Debido a que es la ley de Dios la que define la naturaleza del pecado, quedamos expuestos a
las terribles consecuencias de nuestra desobediencia a esa ley.
Sin embargo, para tener una visión completa del pecado, tenemos que entender que se trata
de algo más que una negación del bien, o algo más que una simple falta de virtud. Podemos
inclinarnos a pensar que el pecado, si se define exclusivamente en términos negativos, es
simplemente una ilusión. Pero los estragos del pecado apuntan dramáticamente a la realidad
de su poder, la cual nunca puede ser explicada por medio de apelaciones a la ilusión. Los
reformadores añadieron a la idea de privatio la noción de realidad o actividad, de modo que el
mal se ve en la frase «privatio actuosa«. Esto enfatiza el carácter activo del pecado. En el
catecismo, el pecado se define no sólo como una falta de conformidad, sino como un acto de
transgresión, una acción que implica una violación de una norma.
Para comprender el significado del pecado, no podemos definirlo aparte de su relación con la
ley. Es la ley de Dios la que determina lo que es el pecado. En el Nuevo Testamento, el apóstol
Pablo, particularmente en Romanos, elabora el punto de que hay una relación inseparable
entre el pecado y la muerte y entre el pecado y la ley. La fórmula simple es esta: No pecado
equivale a no muerte. No ley equivale a no pecado. El apóstol argumenta que donde no hay
ley, no hay pecado, y donde no hay pecado, no hay muerte. Esto se basa en la premisa de que
la muerte invade la experiencia humana como un acto de juicio divino por el pecado.

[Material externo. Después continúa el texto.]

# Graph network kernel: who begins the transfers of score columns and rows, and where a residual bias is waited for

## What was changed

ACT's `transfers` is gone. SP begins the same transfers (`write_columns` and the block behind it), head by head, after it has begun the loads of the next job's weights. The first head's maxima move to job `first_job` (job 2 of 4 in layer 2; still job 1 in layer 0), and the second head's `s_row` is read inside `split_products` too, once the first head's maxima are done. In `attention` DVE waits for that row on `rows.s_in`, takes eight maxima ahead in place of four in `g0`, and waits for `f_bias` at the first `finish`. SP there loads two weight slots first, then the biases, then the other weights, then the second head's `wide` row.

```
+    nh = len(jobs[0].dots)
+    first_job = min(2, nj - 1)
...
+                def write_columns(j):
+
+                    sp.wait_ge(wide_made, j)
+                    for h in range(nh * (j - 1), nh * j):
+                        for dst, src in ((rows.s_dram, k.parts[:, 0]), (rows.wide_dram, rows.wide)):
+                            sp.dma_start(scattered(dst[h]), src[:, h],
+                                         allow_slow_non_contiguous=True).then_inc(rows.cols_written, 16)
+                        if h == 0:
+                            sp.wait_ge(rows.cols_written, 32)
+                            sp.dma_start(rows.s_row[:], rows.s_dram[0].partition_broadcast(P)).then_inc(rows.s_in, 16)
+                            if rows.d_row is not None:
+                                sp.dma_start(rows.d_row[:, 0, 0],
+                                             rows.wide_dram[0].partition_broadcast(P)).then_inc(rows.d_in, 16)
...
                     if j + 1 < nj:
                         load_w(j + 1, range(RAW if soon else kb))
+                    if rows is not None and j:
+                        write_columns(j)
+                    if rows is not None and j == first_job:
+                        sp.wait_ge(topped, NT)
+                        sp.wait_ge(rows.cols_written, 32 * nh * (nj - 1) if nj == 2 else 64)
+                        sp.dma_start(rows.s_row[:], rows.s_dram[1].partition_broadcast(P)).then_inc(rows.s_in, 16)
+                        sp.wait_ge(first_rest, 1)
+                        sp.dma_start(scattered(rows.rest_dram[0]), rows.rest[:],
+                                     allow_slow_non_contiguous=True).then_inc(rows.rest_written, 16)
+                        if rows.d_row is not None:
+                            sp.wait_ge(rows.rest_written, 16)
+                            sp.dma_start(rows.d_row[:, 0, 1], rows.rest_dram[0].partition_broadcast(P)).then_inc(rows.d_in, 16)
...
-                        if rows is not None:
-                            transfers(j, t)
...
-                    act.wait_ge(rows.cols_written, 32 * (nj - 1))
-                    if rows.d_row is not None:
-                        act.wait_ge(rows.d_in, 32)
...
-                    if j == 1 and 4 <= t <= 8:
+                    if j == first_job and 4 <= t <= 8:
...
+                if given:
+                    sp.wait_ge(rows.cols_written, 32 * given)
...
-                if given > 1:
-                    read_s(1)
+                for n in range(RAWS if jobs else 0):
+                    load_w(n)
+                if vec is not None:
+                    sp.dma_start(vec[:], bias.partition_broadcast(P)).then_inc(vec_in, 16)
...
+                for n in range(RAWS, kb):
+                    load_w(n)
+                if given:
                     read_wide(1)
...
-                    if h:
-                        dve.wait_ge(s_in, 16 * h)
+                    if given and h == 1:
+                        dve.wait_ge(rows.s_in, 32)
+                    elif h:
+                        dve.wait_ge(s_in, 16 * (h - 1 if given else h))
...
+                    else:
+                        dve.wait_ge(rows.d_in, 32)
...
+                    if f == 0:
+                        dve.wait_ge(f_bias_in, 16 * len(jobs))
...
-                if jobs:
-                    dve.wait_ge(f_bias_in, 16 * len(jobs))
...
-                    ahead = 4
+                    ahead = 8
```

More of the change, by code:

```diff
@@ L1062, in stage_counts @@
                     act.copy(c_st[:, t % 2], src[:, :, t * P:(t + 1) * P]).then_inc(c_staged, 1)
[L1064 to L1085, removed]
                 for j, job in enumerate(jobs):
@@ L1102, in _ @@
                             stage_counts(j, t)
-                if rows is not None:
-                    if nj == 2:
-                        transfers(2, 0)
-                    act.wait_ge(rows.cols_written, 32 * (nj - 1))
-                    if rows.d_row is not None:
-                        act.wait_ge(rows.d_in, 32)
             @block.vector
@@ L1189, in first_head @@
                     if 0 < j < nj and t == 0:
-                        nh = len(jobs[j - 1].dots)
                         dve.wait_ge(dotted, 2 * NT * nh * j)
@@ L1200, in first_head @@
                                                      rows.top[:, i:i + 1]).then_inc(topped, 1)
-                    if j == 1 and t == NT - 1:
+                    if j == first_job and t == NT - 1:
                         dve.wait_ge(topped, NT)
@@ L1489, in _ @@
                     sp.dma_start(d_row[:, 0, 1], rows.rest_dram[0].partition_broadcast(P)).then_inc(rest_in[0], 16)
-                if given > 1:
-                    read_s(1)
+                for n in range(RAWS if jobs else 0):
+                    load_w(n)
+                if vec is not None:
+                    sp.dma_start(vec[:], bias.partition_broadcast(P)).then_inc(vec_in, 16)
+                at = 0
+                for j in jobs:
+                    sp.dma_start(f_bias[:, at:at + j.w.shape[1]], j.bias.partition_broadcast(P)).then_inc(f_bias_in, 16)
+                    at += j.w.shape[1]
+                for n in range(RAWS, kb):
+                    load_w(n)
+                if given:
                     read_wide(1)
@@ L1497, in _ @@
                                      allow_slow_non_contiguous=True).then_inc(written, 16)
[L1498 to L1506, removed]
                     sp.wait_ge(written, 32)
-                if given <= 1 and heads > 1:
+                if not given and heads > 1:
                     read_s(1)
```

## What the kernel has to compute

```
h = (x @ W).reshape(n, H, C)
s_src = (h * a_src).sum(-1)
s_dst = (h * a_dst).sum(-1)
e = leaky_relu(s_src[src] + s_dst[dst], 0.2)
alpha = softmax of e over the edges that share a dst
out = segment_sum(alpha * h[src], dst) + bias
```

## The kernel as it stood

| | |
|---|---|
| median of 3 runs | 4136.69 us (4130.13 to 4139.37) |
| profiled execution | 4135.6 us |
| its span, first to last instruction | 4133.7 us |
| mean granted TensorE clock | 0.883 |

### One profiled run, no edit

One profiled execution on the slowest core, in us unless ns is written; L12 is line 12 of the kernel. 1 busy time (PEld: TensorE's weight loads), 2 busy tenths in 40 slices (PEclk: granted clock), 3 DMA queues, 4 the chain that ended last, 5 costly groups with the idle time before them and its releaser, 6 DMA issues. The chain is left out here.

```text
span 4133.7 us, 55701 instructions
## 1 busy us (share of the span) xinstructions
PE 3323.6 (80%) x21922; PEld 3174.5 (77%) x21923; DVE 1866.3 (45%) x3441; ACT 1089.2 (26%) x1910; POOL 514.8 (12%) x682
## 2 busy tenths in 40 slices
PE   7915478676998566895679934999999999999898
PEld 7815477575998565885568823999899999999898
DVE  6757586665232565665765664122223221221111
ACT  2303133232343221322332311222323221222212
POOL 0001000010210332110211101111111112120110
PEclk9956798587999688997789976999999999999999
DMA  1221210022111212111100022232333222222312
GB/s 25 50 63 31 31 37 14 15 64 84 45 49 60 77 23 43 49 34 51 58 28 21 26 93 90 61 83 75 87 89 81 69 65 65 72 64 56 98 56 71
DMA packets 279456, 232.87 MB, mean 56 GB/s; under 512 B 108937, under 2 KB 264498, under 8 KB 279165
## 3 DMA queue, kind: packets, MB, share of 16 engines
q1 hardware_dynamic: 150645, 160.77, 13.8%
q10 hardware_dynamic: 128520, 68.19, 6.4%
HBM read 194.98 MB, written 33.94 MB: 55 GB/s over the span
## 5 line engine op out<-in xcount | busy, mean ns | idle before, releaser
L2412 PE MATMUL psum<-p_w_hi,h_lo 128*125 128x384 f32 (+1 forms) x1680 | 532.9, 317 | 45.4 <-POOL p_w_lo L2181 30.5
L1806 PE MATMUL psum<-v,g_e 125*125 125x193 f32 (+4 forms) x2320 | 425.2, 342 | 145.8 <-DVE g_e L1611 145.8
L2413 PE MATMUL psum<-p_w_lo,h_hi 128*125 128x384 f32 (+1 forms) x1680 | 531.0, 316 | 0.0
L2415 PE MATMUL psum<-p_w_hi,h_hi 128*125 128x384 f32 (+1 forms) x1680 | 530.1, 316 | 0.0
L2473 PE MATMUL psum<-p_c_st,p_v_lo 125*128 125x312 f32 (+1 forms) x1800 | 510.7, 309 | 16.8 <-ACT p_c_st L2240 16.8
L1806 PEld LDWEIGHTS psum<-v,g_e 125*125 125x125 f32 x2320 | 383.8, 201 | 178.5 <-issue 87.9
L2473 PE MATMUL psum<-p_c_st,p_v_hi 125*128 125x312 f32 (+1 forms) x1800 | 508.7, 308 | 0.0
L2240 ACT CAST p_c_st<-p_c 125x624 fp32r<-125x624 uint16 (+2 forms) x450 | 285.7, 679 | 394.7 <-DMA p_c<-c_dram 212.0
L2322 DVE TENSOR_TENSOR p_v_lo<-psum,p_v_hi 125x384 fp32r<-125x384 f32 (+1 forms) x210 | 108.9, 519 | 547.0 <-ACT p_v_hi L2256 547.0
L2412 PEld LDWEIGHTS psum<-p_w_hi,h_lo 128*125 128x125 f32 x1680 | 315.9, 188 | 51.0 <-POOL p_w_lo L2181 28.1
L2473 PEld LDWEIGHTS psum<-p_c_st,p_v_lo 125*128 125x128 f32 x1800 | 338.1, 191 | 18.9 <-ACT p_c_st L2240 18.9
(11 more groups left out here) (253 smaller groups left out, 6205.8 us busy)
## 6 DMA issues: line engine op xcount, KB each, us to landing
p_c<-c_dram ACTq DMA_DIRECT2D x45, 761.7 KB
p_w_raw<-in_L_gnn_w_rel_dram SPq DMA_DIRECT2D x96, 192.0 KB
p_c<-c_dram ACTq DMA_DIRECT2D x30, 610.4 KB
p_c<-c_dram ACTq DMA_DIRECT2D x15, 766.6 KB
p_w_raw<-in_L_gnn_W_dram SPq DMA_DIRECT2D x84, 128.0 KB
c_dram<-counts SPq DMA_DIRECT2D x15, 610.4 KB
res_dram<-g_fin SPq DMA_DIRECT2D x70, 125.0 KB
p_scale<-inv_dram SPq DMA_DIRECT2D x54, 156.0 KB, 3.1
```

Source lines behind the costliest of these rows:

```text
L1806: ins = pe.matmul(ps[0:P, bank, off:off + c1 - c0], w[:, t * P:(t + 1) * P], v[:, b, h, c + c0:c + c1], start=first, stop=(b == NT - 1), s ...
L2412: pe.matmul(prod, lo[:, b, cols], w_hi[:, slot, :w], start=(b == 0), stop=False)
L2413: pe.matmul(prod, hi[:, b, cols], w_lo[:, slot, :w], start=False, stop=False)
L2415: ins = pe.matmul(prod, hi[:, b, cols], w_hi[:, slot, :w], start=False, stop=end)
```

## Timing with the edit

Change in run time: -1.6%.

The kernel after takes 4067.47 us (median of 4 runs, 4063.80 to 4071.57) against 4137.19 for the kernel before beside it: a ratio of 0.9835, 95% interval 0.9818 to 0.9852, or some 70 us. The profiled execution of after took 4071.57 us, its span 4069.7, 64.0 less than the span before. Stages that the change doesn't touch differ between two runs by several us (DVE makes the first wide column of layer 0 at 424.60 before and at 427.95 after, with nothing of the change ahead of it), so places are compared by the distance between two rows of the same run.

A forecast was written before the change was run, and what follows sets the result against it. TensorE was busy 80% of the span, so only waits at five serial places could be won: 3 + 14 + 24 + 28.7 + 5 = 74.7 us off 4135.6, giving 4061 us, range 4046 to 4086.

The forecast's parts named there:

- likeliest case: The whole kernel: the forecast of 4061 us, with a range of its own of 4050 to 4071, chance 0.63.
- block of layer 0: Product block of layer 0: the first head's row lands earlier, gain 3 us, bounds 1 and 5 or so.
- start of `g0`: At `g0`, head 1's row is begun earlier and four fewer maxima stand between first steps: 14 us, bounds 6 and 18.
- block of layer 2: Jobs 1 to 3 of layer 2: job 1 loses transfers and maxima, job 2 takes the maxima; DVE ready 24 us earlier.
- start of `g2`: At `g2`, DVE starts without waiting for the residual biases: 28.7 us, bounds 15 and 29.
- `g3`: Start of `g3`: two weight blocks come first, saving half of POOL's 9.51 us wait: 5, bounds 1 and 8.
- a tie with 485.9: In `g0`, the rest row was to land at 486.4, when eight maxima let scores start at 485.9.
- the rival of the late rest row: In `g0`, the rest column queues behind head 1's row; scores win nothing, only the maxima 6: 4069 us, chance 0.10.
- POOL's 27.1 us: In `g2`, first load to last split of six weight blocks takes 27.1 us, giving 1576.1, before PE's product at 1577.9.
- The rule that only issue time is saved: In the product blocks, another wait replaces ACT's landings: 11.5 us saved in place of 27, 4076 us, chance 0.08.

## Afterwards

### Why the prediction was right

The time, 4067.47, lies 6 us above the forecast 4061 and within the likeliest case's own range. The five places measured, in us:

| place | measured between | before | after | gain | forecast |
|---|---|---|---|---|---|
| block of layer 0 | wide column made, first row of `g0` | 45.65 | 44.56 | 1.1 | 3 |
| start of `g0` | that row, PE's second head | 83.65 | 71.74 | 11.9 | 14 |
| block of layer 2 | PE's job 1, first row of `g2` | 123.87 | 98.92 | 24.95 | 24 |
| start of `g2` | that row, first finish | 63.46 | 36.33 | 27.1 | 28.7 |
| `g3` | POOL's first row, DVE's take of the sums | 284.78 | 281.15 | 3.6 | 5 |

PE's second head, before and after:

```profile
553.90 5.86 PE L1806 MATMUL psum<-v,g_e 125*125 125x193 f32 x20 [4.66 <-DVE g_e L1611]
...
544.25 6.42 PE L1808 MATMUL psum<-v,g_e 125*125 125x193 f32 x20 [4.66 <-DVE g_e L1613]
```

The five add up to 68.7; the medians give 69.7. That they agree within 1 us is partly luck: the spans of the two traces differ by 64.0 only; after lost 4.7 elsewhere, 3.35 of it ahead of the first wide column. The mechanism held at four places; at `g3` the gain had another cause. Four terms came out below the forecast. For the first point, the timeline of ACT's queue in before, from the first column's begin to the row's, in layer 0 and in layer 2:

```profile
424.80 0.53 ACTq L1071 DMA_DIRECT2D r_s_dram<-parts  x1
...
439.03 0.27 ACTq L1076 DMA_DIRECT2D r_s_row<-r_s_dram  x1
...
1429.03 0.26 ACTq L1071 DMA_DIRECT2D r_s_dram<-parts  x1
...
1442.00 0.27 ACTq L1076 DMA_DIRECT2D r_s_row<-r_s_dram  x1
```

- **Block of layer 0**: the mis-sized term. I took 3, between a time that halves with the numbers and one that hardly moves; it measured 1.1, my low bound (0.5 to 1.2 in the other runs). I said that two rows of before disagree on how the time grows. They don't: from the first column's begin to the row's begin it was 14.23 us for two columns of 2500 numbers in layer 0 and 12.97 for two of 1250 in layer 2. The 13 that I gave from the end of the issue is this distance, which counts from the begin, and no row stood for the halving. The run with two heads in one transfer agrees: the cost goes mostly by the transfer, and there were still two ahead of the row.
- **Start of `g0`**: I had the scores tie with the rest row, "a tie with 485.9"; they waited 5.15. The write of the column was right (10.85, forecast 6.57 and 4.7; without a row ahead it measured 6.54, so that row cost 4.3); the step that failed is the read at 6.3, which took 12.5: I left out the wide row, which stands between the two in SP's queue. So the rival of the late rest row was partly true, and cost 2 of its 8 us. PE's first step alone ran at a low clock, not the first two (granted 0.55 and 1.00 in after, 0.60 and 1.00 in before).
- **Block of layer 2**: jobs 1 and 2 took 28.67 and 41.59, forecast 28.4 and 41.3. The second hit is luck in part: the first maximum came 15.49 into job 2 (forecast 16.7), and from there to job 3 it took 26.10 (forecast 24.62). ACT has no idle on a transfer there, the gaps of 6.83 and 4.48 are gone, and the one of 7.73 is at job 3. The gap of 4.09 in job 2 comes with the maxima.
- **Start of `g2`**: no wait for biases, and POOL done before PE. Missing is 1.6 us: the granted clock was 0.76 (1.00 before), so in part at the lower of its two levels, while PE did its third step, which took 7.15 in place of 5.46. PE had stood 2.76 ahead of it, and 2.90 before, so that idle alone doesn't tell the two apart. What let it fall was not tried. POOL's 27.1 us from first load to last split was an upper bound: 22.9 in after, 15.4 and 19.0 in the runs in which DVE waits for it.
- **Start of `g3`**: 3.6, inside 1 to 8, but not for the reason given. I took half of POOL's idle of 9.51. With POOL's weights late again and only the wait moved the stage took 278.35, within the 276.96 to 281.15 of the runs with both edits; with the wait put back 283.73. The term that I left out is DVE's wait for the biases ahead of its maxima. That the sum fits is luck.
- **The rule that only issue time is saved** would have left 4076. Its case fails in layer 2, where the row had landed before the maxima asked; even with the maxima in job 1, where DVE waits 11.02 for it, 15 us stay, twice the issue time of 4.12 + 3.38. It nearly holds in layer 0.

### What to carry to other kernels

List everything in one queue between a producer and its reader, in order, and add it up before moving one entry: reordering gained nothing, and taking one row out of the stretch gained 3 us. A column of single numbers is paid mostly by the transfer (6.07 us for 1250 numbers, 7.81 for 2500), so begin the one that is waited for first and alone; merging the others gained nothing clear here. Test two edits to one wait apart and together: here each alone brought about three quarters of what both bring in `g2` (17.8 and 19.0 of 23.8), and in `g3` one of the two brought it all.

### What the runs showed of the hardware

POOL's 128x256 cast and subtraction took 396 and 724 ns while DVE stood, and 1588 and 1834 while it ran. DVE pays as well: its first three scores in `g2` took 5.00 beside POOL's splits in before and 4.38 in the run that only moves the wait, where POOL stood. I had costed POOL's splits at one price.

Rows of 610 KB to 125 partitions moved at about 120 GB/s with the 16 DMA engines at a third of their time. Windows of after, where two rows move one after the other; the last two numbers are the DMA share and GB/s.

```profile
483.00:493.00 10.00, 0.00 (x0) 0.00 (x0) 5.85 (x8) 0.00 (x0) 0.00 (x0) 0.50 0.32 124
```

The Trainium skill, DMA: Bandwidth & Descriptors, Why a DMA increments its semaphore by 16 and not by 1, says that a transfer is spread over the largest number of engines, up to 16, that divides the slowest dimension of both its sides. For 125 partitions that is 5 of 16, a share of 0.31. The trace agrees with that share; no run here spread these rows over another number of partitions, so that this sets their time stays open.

Es el alma
que peca la que muere. Sin embargo, sin ley no puede haber pecado. La muerte no puede
entrar en la experiencia humana hasta que primero la ley de Dios sea revelada. Es por esta
razón que el apóstol argumenta que la ley moral estaba en efecto antes de que Dios le diera a
Israel el código mosaico. El argumento se basa en la premisa de que la muerte estaba en el
mundo antes del Sinaí, que la muerte reinó desde Adán hasta Moisés. Esto solo puede
significar que la ley moral de Dios fue dada a Sus criaturas mucho antes de que las tablas de
piedra fueran entregadas a la nación de Israel.
La única justicia que cumple con los requisitos de la Ley es la justicia de Cristo. Es solo por
medio de la imputación de esa justicia que el pecador puede poseer la justicia de la Ley. Esto
es crítico para nuestro entendimiento en este día donde la imputación de la justicia de Cristo
está siendo fuertemente atacada. Si abandonamos la noción de la justicia de Cristo, no
tenemos esperanza, porque la Ley nunca es negociada por Dios. Mientras la Ley exista,
estamos expuestos a su juicio a menos que nuestro pecado esté cubierto por la justicia de la
Ley. La única cobertura que podemos tener de esa justicia es la que nos viene de la obediencia
activa de Cristo, quien cumplió por Sí mismo cada jota y cada tilde de la Ley. Su cumplimiento
de la ley en Sí mismo es una actividad vicaria por la cual Él alcanza la recompensa que viene
con tal obediencia. No lo hace para Sí mismo, sino para Su pueblo. Es el marco de esta justicia
imputada, este rescate de la condenación de la Ley, esta salvación de los estragos del pecado
que viene a ser el escenario para la santificación del cristiano, en el que debemos mortificar el
pecado que permanece en nosotros, ya que Cristo murió por nuestros pecados.